Before Messi arrived and claimed the throne, Dani Alves was the most decorated footballer in the history of the sport, and with 43 trophies accumulated across a career that spanned clubs in Brazil, Spain, Italy, and France, he built a case for himself as the greatest attacking full-back the game has ever produced.

He won trophies with Bahia and Sao Paulo in Brazil, two UEFA Cups with Sevilla, six La Liga titles and three Champions Leagues with Barcelona, a Serie A and Coppa Italia with Juventus, two Ligue 1 titles with Paris Saint-Germain, and five international trophies with Brazil, including two Copa Americas twelve years apart in 2007 and 2019.

What made Alves so remarkable was not just the volume of trophies but the quality of the football that produced them he was a right-back who played with the freedom and ambition of a winger, who could defend when he needed to but who was most truly himself when he was bombing forward, combining with Messi or Neymar or whoever happened to be in front of him and making football look like the most joyful thing in the world.

His time at Barcelona was the peak of it all, eight years of sustained excellence alongside the greatest players of their generation, winning with a frequency and a style that the sport had never quite seen from a full-back before.

1. Lionel Messi – 48 Trophies

Most Successful Footballers by Major Trophies Won

There is no argument here. There is no competing narrative, no asterisk, no counterpoint that holds water under scrutiny. Lionel Messi is the most decorated footballer in the history of the beautiful game with 48 career trophies.

The manner in which that collection was assembled across five decades of professional football, across three continents, across a journey from teenage prodigy at Barcelona to World Cup-winning captain to MLS champion in Miami, is the kind of story that fiction writers would reject as implausible.

He won 34 trophies during his 21 years at Barcelona, a figure that on its own would place him in the upper reaches of this list, before adding three more at Paris Saint-Germain and then, in 2022, achieving the one thing his story had always seemed to be missing: the World Cup.

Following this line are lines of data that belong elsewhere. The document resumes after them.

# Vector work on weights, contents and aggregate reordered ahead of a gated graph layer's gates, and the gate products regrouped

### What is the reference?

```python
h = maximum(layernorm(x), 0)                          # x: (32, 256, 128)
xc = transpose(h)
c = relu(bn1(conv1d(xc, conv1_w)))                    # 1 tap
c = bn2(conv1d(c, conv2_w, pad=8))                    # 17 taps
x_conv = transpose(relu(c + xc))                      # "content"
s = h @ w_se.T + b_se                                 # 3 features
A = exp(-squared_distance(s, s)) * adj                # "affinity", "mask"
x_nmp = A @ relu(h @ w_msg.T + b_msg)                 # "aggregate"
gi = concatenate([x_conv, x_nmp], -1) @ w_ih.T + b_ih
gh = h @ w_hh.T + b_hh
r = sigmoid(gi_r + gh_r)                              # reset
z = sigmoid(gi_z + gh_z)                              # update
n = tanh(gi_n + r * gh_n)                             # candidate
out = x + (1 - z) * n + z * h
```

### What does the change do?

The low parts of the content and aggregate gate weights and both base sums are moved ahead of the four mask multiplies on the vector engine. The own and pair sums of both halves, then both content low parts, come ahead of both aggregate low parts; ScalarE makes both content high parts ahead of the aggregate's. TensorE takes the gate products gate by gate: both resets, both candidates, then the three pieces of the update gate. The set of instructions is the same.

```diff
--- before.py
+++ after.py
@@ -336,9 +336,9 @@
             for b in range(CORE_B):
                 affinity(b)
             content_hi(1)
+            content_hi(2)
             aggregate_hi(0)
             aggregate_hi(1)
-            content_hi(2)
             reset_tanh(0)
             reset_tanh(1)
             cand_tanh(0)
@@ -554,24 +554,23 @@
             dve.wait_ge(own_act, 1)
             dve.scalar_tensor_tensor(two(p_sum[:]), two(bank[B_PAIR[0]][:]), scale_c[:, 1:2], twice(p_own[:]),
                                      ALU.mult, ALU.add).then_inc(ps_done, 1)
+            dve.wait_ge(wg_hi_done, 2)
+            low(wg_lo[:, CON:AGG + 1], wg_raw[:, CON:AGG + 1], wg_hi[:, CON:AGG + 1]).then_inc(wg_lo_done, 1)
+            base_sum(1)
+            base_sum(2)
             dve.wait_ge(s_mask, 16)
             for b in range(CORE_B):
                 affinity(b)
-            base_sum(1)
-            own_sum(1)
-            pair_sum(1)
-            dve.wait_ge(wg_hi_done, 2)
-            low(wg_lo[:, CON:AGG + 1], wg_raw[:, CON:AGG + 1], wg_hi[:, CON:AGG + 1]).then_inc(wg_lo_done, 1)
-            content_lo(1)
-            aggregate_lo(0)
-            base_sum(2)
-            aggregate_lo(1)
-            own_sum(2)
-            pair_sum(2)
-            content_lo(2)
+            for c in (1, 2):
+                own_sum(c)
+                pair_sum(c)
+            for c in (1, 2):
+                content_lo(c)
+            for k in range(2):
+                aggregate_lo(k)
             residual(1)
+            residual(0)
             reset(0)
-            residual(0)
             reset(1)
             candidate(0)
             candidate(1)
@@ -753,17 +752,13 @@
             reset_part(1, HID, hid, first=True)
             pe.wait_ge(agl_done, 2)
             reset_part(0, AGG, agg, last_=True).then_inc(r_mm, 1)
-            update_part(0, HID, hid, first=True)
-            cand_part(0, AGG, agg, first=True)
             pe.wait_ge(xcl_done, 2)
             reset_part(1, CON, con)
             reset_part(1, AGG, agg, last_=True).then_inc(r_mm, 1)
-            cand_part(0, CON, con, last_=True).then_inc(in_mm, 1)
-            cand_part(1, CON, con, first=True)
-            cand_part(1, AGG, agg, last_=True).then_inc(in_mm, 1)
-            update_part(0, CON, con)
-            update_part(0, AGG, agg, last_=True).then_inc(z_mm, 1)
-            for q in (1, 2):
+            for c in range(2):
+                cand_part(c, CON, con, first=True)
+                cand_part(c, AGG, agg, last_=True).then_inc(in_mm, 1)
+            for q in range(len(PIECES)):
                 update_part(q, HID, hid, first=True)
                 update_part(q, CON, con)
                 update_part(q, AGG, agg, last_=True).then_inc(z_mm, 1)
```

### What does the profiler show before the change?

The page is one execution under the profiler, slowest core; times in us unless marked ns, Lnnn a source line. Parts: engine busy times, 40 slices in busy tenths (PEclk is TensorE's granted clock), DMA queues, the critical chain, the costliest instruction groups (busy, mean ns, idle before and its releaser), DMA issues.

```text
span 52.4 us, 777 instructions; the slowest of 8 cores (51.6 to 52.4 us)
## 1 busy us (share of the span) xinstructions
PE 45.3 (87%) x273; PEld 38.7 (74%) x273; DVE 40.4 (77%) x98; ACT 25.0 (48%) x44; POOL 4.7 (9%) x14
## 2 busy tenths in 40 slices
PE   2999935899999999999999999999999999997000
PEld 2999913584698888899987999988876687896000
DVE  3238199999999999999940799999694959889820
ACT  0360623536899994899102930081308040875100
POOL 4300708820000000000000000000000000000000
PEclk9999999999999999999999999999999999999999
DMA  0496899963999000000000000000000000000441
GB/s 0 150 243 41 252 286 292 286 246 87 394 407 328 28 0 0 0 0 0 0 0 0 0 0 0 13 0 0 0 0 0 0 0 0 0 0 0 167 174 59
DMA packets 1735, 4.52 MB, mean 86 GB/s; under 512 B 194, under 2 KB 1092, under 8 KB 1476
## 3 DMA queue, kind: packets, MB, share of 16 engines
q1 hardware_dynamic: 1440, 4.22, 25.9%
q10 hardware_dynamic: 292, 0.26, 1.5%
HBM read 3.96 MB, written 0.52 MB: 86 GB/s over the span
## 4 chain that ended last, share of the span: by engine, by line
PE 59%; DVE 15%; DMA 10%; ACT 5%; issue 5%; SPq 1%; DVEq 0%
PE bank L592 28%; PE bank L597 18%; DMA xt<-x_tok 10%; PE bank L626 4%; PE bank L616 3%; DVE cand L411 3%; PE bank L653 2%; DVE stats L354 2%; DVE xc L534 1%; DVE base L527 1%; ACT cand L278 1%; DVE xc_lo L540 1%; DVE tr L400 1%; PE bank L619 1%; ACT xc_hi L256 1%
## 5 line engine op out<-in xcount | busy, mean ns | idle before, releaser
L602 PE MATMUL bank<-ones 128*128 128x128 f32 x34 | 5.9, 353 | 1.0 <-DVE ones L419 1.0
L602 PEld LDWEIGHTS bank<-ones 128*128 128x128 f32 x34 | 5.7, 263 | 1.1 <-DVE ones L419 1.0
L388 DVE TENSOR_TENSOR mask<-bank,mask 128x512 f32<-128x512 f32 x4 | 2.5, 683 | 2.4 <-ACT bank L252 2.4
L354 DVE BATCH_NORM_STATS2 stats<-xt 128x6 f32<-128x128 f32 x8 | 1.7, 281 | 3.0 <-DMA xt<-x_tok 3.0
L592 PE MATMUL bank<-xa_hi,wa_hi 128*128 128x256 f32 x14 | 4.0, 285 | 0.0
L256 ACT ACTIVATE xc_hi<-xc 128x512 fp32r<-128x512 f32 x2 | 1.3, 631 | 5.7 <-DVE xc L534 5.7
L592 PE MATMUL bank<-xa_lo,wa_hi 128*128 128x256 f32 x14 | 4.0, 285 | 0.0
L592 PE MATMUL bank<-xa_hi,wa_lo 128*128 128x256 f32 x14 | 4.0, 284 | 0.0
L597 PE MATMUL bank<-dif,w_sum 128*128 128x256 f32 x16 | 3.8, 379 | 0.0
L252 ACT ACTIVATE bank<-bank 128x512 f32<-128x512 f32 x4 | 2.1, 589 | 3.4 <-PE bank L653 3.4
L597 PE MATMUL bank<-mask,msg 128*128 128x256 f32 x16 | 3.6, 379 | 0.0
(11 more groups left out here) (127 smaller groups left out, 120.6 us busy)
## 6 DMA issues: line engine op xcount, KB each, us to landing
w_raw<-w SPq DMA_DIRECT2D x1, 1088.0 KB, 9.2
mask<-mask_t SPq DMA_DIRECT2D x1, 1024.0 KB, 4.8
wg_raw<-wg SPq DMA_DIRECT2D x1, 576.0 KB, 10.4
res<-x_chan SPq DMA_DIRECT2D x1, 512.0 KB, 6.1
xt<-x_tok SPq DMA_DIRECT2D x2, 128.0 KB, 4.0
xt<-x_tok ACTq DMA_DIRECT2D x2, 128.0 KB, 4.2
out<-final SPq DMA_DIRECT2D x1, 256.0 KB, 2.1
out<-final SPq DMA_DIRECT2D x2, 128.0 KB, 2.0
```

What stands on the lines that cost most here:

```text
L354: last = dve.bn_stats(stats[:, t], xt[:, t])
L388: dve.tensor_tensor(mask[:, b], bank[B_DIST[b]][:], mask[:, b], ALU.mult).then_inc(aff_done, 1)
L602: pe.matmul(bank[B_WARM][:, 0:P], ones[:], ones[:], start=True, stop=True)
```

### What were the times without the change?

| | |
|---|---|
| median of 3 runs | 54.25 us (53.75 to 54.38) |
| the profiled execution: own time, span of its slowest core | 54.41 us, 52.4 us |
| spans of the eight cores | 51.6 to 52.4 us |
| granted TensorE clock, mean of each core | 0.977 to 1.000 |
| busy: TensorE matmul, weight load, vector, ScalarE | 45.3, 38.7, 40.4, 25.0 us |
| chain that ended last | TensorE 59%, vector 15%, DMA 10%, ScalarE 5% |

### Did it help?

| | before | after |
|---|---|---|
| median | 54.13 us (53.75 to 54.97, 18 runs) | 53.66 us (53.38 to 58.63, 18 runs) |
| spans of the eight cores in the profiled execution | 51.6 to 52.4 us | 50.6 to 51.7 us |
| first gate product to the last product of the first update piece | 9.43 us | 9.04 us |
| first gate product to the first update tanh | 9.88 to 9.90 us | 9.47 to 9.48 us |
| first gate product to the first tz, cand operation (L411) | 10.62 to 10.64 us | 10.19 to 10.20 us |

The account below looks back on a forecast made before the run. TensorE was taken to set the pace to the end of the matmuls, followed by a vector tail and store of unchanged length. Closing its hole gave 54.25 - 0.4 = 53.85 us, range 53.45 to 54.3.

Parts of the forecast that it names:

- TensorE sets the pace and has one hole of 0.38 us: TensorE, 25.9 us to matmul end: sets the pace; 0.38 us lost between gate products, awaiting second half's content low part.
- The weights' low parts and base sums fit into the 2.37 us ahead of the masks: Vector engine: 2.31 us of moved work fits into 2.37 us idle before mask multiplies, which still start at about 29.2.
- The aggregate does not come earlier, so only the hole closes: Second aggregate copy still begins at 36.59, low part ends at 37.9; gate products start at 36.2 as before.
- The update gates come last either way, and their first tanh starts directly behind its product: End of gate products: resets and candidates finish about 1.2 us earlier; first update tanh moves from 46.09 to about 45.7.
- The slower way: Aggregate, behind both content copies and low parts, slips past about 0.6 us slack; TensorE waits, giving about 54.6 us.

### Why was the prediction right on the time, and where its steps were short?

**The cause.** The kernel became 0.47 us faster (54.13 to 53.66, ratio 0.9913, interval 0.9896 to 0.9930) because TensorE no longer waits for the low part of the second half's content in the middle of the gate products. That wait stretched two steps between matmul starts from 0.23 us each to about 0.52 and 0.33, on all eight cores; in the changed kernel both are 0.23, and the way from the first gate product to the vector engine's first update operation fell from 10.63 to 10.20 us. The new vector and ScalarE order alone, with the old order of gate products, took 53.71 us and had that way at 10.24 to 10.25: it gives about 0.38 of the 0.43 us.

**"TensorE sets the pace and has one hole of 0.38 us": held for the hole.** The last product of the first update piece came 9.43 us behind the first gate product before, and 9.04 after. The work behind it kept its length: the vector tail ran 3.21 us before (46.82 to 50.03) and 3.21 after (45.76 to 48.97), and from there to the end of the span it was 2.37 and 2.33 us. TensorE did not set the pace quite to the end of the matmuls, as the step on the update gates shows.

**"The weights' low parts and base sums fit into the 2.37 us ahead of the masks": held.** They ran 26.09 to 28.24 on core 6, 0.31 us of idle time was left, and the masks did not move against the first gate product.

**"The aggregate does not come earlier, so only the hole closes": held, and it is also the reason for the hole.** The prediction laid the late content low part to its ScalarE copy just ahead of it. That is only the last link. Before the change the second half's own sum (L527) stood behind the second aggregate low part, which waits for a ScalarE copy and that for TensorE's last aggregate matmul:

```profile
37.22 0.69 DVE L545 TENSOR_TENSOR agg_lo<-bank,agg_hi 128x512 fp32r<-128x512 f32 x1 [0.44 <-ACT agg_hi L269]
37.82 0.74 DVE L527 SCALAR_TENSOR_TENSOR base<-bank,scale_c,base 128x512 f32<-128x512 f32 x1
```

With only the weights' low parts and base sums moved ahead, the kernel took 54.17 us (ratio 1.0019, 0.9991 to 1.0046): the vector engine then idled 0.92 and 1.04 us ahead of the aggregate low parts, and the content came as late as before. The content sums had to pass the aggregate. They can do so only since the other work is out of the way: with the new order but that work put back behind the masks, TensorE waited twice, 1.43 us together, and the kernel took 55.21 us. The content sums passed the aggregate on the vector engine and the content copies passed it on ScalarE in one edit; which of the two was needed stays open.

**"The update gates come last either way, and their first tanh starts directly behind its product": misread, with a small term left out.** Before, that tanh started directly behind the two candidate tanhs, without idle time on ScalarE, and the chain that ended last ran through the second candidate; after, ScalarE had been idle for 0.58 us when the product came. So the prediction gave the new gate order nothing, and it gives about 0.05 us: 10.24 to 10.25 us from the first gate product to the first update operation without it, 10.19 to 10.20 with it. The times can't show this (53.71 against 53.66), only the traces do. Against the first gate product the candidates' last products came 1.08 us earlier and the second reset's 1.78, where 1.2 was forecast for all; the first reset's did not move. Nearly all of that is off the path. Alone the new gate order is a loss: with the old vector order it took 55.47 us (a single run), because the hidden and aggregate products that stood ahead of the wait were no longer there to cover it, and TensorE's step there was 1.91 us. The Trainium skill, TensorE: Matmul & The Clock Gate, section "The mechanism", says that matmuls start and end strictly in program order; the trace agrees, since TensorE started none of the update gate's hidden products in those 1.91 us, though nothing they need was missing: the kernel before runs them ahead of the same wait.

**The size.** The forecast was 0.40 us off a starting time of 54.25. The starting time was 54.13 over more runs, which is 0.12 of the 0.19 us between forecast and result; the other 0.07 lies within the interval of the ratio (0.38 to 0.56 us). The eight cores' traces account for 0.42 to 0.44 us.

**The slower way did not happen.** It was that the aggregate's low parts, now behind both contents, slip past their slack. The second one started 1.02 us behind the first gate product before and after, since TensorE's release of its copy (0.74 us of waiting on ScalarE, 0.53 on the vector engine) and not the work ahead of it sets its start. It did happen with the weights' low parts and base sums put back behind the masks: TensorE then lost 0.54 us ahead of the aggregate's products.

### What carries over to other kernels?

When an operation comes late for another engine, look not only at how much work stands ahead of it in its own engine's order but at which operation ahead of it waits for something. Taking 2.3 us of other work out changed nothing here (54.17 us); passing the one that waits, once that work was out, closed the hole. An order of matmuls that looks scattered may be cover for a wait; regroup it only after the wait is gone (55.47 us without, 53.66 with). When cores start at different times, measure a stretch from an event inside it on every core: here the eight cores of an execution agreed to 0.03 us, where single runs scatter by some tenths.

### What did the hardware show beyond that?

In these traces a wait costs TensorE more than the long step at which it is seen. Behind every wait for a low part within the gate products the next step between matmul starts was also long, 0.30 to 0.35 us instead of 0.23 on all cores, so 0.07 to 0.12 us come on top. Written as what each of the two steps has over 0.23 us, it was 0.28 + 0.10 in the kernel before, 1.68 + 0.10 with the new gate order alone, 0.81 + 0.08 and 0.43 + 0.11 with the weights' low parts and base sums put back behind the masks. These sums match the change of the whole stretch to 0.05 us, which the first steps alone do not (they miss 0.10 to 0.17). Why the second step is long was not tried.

Argentina’s triumph in Qatar felt almost scripted. Messi’s greatest individual tournament performance arrived at the age of 35 in what looked like his final major international occasion, carrying his country on his back with a quality of football that still makes your breath catch when you watch it back.

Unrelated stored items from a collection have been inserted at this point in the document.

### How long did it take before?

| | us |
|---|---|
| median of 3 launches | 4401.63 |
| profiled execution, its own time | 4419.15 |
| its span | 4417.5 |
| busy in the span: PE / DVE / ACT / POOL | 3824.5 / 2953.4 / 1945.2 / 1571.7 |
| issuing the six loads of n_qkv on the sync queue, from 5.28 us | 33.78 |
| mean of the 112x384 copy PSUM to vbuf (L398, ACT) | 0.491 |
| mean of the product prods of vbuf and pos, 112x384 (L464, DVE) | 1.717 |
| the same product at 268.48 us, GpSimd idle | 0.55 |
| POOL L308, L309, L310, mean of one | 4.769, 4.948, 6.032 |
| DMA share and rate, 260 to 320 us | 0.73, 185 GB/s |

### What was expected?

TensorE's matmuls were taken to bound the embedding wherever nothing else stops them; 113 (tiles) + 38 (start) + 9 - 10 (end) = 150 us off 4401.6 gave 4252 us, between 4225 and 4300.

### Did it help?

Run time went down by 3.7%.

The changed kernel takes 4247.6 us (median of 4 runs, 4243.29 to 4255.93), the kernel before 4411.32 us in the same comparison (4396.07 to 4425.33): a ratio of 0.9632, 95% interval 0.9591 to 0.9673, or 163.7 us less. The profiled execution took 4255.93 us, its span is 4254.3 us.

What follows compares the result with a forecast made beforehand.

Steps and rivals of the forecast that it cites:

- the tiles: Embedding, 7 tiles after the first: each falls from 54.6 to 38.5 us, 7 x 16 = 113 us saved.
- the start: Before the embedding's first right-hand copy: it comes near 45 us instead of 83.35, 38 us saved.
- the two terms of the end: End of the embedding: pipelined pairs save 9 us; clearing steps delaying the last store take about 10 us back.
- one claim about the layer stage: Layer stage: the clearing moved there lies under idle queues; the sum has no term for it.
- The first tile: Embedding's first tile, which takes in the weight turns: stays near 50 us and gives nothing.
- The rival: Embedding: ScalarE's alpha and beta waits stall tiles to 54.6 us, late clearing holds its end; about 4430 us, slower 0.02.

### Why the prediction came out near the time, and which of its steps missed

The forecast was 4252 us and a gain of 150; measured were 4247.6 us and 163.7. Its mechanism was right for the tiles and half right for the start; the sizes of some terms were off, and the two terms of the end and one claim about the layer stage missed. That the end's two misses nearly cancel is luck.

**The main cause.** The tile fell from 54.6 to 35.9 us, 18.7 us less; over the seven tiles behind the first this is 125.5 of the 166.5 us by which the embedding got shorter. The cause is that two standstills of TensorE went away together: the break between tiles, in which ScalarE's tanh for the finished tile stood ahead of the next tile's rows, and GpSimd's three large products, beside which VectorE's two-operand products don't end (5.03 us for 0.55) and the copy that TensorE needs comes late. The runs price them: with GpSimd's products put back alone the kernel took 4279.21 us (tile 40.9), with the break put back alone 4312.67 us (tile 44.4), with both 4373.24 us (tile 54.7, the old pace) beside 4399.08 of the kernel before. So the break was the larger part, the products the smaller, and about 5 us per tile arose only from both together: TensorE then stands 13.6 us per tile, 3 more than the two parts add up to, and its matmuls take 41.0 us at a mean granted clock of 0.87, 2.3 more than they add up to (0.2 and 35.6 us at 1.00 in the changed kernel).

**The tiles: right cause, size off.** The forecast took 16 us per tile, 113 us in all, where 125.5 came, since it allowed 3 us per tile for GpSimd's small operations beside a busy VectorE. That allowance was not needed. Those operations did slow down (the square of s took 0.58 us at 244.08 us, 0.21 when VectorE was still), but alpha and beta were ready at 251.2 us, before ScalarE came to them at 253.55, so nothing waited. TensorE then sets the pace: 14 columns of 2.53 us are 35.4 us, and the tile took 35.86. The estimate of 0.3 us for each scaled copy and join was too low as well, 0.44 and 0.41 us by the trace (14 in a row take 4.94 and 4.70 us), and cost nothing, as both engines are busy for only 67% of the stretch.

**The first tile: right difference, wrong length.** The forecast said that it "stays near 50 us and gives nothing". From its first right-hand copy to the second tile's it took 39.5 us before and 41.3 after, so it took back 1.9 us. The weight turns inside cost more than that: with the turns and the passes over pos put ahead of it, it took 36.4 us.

He then joined Inter Miami in 2023 and has shown no desire whatsoever to coast. He scored 13 goals in 15 appearances during the current 2026 MLS season, and as of this week, Inter Miami sit second in the Eastern Conference with the World Cup break approaching at the end of May.

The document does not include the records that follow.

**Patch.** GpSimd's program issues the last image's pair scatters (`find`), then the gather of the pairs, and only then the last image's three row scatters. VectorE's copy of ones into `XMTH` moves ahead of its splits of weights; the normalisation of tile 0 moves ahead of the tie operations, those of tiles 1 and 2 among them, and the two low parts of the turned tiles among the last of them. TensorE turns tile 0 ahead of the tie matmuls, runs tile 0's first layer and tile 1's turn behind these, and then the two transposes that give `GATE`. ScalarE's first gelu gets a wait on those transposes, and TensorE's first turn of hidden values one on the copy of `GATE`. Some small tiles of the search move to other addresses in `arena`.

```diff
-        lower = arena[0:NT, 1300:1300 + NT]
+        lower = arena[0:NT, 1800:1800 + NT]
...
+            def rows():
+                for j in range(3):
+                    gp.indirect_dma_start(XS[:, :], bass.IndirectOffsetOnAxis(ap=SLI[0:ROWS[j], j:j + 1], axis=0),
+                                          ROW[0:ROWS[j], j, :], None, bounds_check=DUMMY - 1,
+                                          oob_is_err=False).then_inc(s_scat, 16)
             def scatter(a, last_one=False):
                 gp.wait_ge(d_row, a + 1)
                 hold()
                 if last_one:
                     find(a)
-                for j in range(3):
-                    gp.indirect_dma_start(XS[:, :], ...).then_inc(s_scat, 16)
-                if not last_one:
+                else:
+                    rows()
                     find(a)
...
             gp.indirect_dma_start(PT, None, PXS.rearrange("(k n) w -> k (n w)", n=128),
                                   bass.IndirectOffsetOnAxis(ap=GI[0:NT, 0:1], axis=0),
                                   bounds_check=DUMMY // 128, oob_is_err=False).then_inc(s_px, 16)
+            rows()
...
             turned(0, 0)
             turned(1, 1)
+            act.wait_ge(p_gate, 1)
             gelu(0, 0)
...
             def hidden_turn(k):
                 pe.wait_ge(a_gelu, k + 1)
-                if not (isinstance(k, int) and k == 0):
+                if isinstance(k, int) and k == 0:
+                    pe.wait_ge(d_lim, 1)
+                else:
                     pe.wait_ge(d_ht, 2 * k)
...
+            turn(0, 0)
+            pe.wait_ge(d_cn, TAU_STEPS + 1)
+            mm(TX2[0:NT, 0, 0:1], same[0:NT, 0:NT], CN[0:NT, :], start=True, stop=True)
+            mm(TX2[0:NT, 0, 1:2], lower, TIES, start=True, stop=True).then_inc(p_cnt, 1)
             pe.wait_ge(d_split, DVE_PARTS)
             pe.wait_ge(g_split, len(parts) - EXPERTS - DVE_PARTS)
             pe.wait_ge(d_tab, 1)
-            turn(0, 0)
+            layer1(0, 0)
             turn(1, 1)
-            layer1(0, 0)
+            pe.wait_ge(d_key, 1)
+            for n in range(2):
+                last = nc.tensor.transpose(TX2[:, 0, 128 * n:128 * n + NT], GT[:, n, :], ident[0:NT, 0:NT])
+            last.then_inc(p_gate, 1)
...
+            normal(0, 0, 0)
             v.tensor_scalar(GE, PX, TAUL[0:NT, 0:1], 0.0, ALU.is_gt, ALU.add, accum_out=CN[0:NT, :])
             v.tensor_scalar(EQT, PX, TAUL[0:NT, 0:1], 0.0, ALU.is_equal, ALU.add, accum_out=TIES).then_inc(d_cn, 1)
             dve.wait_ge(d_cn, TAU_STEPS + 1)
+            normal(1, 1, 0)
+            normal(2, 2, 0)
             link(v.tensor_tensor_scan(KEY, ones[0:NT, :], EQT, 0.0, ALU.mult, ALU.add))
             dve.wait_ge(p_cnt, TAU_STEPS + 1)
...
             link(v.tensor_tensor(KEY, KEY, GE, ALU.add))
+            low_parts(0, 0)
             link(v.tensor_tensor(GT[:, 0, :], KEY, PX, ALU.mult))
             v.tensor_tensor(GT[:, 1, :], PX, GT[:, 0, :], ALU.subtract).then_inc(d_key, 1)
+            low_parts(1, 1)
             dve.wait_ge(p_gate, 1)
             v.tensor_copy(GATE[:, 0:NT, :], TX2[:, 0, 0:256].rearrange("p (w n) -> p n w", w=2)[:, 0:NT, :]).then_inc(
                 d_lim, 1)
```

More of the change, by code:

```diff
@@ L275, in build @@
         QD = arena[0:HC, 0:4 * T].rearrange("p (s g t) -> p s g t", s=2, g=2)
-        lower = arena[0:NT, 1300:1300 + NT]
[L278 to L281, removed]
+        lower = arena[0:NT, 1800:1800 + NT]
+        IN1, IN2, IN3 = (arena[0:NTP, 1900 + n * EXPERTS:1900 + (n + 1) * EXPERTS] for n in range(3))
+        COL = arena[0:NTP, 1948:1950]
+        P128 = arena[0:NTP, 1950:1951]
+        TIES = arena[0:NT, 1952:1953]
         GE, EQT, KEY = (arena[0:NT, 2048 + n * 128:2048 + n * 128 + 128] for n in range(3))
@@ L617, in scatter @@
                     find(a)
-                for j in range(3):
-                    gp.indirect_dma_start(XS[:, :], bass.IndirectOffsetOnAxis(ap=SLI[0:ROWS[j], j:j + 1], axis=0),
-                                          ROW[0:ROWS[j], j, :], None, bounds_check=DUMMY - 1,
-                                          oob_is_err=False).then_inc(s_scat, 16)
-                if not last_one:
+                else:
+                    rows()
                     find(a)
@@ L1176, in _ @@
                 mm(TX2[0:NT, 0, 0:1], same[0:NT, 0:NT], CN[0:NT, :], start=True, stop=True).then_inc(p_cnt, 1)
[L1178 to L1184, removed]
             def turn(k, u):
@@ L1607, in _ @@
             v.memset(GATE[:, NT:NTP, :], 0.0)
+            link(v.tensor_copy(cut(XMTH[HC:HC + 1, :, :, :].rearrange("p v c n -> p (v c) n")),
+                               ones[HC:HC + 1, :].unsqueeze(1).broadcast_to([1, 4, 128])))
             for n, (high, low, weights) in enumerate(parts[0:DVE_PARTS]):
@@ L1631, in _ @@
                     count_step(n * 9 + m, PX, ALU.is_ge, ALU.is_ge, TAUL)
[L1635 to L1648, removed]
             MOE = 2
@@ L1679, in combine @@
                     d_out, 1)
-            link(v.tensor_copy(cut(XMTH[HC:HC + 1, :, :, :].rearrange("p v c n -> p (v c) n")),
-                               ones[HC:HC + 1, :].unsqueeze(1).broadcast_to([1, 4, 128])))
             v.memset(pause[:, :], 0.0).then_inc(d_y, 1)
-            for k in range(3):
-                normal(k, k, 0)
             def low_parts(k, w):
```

He became the second men’s player in history to score 900 career goals earlier this season, and with the 2026 World Cup in North America beginning next month, his Inter Miami boss Javier Mascherano has all but confirmed that Messi will be part of Argentina’s plans as they attempt to defend their FIFA World Cup crown.

He’ll aim to lead Inter Miami to consecutive MLS Cup titles during a season in which they are playing at their new Miami Freedom Park stadium, while the bigger story may be whether Messi can also captain Argentina to back-to-back FIFA World Cup titles this summer.

At 38 years old, carrying himself with the ease of a man a decade younger, Lionel Messi is not finished. The record he holds right now, 48 trophies, the most in the history of professional football, may very well be 49 or 50 before 2026 is done.

He is, without question, the greatest of all time. And the trophy cabinet proves it beyond any argument the world has left to make.


Data compiled as of May 22, 2026. Trophy totals reflect verified career honours across club and international competition.